I tried to ask this question on SO here:
https://stackoverflow.com/q/51927528/10239615
but maybe I have better luck on this mailing list where the kernel experts are.

Just think of all the frozen systems that you'll be saving(see related
question in the above link, for one), if you figure out the answer to
this, whether be it a kernel patch, or some .config options needing
change, or whatever. Just consider it, whoever you are, reader :)
(probably a kernel god xD 'cause who else would know howto) - I'm
actually selfish, I want this for myself, but I'm more than willing to
share it with all, once I'm aware of it. (this = this howto: let the
OOM-killer kill the offending process asap, without first passing
through disk-thrashing hell freezing the OS ;-) er, I mean Hi, and
how's life? 'll be even better after you've read this, I guarantee it
;-) just believe! synergize)


2018-09-10 09:19:44

by Marcus Linsner

[permalink] [raw]
Subject: Re: Howto prevent kernel from evicting code pages ever? (to avoid disk thrashing when about to run out of RAM)

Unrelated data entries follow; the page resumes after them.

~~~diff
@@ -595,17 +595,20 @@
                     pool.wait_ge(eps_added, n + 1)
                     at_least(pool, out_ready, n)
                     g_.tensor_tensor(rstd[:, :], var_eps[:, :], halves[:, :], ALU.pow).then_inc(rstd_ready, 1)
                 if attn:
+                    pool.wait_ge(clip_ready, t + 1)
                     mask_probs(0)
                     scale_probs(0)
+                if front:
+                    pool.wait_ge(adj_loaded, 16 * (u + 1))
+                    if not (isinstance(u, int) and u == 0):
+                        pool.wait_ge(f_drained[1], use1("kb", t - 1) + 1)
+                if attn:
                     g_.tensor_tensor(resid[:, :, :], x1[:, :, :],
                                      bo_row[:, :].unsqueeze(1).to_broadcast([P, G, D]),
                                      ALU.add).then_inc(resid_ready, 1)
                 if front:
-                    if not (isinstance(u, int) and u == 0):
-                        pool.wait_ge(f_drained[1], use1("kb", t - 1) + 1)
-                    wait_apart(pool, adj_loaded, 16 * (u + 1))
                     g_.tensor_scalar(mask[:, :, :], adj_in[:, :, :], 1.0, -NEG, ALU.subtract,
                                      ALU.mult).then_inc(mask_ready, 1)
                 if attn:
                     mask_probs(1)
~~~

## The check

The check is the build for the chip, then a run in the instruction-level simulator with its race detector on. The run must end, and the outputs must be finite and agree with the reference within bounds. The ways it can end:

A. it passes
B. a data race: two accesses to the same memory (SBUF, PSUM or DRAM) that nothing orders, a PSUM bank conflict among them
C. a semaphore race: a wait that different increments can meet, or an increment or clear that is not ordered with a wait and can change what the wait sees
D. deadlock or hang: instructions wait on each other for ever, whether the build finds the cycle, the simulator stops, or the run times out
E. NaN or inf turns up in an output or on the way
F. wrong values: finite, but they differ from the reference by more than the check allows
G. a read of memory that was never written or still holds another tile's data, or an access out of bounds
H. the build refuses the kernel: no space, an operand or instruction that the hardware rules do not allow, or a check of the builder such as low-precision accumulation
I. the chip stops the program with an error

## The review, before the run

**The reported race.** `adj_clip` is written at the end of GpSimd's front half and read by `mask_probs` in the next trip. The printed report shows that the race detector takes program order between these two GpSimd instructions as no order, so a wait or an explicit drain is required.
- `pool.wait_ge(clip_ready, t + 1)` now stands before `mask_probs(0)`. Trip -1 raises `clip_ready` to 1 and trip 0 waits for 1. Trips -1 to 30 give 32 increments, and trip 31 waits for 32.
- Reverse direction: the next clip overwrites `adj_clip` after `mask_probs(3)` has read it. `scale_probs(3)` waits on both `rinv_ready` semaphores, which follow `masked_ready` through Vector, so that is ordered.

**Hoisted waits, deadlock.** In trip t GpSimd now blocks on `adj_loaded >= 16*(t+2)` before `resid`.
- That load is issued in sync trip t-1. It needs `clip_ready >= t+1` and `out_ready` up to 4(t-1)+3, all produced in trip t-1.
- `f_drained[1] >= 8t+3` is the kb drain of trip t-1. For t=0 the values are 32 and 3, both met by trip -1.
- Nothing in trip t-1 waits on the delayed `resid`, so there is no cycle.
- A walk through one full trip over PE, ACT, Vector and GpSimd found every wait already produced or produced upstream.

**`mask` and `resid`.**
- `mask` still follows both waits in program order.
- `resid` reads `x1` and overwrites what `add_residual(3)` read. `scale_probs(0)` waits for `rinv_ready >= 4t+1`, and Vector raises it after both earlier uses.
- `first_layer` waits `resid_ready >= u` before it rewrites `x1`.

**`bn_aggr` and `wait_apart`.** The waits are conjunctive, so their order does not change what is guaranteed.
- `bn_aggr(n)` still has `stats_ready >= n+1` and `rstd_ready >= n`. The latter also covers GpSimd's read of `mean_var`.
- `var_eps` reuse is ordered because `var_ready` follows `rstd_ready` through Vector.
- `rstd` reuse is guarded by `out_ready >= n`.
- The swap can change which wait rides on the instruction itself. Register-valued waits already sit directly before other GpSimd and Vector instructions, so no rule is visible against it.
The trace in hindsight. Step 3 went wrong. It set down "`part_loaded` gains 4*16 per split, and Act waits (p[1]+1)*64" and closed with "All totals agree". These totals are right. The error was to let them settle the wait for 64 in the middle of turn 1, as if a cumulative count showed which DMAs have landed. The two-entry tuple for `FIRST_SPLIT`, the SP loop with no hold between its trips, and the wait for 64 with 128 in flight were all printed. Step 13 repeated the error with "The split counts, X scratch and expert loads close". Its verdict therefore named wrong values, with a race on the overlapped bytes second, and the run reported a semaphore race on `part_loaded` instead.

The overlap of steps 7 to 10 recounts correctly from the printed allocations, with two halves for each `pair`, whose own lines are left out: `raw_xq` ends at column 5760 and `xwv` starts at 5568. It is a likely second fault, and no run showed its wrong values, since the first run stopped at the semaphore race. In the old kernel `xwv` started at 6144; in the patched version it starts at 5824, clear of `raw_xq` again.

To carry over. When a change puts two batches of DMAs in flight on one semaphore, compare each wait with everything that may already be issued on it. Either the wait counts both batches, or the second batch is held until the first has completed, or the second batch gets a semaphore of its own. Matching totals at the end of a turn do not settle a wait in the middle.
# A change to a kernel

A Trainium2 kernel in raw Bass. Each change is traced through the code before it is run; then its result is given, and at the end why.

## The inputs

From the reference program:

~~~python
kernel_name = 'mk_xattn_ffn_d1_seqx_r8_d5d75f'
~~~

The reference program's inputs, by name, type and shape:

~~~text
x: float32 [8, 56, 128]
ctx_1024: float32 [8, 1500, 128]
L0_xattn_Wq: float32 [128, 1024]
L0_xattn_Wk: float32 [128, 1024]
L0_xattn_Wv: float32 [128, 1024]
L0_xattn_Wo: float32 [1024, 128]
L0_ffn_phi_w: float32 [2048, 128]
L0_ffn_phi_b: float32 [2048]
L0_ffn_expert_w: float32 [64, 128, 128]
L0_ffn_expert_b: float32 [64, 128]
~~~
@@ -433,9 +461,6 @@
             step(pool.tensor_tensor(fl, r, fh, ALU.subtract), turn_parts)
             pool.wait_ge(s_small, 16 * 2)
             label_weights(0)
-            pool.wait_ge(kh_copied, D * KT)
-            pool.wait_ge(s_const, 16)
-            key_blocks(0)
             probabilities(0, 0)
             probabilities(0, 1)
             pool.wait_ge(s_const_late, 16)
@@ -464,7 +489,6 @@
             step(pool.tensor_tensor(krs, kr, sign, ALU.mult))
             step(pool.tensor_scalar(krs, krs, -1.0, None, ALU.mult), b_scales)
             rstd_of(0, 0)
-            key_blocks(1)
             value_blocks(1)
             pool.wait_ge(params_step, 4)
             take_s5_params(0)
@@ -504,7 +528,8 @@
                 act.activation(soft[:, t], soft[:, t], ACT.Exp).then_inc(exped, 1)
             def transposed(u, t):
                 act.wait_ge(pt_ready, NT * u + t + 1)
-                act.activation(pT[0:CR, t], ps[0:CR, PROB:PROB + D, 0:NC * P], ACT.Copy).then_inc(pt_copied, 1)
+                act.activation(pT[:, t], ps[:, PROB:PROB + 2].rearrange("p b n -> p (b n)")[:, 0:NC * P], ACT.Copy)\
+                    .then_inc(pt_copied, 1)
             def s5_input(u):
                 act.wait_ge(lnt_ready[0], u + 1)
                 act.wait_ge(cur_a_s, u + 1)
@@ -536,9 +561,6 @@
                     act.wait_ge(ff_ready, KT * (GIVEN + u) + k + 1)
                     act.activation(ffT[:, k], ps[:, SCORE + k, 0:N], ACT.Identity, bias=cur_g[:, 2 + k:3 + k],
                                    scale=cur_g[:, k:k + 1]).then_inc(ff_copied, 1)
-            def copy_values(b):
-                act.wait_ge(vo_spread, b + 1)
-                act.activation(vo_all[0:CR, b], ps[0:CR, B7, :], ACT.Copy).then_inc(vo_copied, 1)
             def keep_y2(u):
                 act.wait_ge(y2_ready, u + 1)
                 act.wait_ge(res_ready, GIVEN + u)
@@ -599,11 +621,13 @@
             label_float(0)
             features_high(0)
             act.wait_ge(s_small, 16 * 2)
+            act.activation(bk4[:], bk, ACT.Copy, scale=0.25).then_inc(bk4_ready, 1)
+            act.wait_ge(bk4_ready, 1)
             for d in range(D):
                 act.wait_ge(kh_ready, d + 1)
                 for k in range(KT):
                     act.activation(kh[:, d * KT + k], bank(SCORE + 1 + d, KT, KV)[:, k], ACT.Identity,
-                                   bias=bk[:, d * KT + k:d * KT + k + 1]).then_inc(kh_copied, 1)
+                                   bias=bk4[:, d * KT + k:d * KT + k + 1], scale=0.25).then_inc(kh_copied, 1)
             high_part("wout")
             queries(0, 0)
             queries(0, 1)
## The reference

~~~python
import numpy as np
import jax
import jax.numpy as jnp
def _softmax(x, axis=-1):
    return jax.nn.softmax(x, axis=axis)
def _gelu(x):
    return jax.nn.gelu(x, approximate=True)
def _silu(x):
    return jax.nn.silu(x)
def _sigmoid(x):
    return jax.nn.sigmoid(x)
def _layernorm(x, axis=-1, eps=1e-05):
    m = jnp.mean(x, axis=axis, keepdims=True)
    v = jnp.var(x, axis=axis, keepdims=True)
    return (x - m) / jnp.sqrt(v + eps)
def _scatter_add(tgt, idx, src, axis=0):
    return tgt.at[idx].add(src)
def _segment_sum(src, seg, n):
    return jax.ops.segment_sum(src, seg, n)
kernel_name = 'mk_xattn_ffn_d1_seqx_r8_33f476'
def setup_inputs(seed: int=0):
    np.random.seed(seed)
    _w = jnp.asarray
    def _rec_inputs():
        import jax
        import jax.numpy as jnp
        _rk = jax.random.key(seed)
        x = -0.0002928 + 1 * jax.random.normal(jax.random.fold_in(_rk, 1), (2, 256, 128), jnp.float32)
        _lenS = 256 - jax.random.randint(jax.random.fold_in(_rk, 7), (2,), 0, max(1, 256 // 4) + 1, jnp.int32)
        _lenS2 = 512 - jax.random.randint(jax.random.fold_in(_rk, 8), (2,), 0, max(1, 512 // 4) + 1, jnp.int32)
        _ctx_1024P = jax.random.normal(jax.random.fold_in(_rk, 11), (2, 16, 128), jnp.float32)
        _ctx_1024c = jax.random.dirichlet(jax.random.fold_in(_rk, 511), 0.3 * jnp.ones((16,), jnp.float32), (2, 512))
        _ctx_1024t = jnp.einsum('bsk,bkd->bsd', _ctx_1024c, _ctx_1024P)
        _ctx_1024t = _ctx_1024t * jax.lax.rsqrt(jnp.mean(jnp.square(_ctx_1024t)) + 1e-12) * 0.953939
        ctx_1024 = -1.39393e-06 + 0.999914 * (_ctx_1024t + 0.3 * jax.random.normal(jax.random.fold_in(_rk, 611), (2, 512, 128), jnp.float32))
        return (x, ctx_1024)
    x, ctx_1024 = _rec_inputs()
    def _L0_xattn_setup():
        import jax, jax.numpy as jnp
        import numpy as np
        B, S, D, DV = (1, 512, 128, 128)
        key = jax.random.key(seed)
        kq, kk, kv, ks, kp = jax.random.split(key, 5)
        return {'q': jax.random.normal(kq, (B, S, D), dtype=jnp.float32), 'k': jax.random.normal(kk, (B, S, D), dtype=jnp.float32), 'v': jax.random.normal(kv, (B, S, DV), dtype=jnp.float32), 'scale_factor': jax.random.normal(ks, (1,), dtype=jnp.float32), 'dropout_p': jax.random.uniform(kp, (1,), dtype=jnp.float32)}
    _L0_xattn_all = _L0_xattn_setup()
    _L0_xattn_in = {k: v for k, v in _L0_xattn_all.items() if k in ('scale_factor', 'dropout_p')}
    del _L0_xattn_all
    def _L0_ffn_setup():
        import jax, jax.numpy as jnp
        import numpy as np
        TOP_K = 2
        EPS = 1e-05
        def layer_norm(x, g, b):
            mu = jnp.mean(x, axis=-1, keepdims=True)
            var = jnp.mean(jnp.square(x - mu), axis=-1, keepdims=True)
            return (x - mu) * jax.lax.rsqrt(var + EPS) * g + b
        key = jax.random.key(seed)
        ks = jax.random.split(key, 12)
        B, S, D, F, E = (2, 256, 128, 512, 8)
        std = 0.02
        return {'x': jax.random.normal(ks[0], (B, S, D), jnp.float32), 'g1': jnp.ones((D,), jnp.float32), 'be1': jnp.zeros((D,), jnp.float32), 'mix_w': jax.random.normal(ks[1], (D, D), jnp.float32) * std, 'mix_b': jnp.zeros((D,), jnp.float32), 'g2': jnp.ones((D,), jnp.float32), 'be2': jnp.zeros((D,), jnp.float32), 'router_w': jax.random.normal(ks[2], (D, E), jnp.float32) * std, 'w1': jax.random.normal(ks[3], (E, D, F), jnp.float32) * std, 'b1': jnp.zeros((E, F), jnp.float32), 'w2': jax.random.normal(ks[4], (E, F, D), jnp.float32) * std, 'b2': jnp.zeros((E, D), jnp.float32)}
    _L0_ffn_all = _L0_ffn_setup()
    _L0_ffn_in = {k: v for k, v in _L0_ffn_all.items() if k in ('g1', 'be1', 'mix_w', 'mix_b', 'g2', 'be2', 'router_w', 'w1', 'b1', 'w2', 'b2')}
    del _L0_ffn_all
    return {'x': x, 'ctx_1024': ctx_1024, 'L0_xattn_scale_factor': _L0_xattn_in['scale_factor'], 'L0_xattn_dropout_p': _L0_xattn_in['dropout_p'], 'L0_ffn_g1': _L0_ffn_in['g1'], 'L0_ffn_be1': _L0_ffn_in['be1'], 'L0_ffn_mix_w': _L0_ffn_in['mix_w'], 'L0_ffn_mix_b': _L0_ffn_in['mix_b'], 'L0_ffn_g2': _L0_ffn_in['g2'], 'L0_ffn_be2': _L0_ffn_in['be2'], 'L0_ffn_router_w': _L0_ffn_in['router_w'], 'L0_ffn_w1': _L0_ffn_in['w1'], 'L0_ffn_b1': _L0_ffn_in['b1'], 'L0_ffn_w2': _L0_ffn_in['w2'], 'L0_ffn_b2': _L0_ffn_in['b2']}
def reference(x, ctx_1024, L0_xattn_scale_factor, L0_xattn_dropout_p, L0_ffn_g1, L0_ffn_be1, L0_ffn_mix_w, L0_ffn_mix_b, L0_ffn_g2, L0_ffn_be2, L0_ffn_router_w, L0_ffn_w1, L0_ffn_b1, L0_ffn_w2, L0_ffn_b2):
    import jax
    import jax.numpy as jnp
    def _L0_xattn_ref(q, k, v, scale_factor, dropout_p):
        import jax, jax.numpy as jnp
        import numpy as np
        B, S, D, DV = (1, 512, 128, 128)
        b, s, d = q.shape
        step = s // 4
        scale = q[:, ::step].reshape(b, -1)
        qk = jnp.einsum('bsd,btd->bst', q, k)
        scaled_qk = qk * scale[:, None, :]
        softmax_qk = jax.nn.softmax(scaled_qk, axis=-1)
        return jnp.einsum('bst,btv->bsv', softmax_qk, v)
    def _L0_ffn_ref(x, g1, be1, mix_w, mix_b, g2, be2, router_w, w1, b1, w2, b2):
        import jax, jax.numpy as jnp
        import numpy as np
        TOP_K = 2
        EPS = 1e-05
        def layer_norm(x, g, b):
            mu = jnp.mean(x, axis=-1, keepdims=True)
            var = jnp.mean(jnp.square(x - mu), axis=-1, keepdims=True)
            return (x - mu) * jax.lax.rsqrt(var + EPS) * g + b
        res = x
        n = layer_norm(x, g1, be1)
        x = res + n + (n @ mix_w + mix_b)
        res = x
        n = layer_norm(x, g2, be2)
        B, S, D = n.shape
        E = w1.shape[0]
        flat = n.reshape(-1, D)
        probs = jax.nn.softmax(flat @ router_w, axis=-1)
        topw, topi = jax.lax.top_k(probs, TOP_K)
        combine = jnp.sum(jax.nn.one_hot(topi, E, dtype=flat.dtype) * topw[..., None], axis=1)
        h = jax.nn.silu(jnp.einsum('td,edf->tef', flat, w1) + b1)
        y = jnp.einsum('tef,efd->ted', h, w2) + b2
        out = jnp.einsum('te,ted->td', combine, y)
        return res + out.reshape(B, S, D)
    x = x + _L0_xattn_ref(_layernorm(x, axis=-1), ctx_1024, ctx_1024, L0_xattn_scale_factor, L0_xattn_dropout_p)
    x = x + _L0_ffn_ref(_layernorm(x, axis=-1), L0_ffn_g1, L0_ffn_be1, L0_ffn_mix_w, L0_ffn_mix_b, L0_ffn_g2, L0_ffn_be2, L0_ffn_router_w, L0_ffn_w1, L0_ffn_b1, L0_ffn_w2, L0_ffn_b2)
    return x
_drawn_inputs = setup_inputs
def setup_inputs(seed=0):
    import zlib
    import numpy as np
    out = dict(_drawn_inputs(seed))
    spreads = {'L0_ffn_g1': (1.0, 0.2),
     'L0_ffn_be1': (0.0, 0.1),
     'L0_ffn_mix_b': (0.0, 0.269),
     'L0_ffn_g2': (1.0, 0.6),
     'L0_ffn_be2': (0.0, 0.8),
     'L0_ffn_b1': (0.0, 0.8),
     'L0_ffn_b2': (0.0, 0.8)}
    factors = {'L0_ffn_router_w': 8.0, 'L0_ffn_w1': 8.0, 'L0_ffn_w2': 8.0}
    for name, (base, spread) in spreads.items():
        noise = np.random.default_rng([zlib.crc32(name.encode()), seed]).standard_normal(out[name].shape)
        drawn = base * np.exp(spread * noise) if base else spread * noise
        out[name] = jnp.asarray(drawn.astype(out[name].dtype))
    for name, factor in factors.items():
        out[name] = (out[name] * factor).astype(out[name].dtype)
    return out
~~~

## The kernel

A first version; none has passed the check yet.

On Wed, Aug 22, 2018 at 11:25 AM Marcus Linsner
<[email protected]> wrote:
>
> Hi. How to make the kernel keep(lock?) all code pages in RAM so that
> kswapd0 won't evict them when the system is under low memory
> conditions ?
>
> The purpose of this is to prevent the kernel from causing lots of disk
> reads(effectively freezing the whole system) when about to run out of
> RAM, even when there is no swap enabled, but well before(in real time
> minutes) OOM-killer triggers to kill the offending process (eg. ld)!
>
> I can replicate this consistently with 4G (and 12G) max RAM inside a
> Qubes OS R4.0 AppVM running Fedora 28 while trying to compile Firefox.
> The disk thrashing (continuous 192+MiB/sec reads) occurs well before
> the OOM-killer triggers to kill 'ld' (or 'rustc') process and
> everything is frozen for (real time) minutes. I've also encountered
> this on bare metal myself, if it matters at all.
>
> I tried to ask this question on SO here:
> https://stackoverflow.com/q/51927528/10239615
> but maybe I have better luck on this mailing list where the kernel experts are.
>

This is what I got working so far, to prevent the disk thrashing
(constant re-reading of active executable pages from disk) that would
otherwise freeze the OS before running Out Of Memory:

the following patch can also be seen here:
https://github.com/constantoverride/qubes-linux-kernel/blob/devel-4.18/patches.addon/le9d.patch

revision 3
preliminary patch to avoid disk thrashing (constant reading) under
memory pressure before OOM-killer triggers
more info: https://gist.github.com/constantoverride/84eba764f487049ed642eb2111a20830

diff --git a/include/linux/mmzone.h b/include/linux/mmzone.h
index 32699b2..7636498 100644
--- a/include/linux/mmzone.h
+++ b/include/linux/mmzone.h
@@ -208,7 +208,7 @@ enum lru_list {

#define for_each_lru(lru) for (lru = 0; lru < NR_LRU_LISTS; lru++)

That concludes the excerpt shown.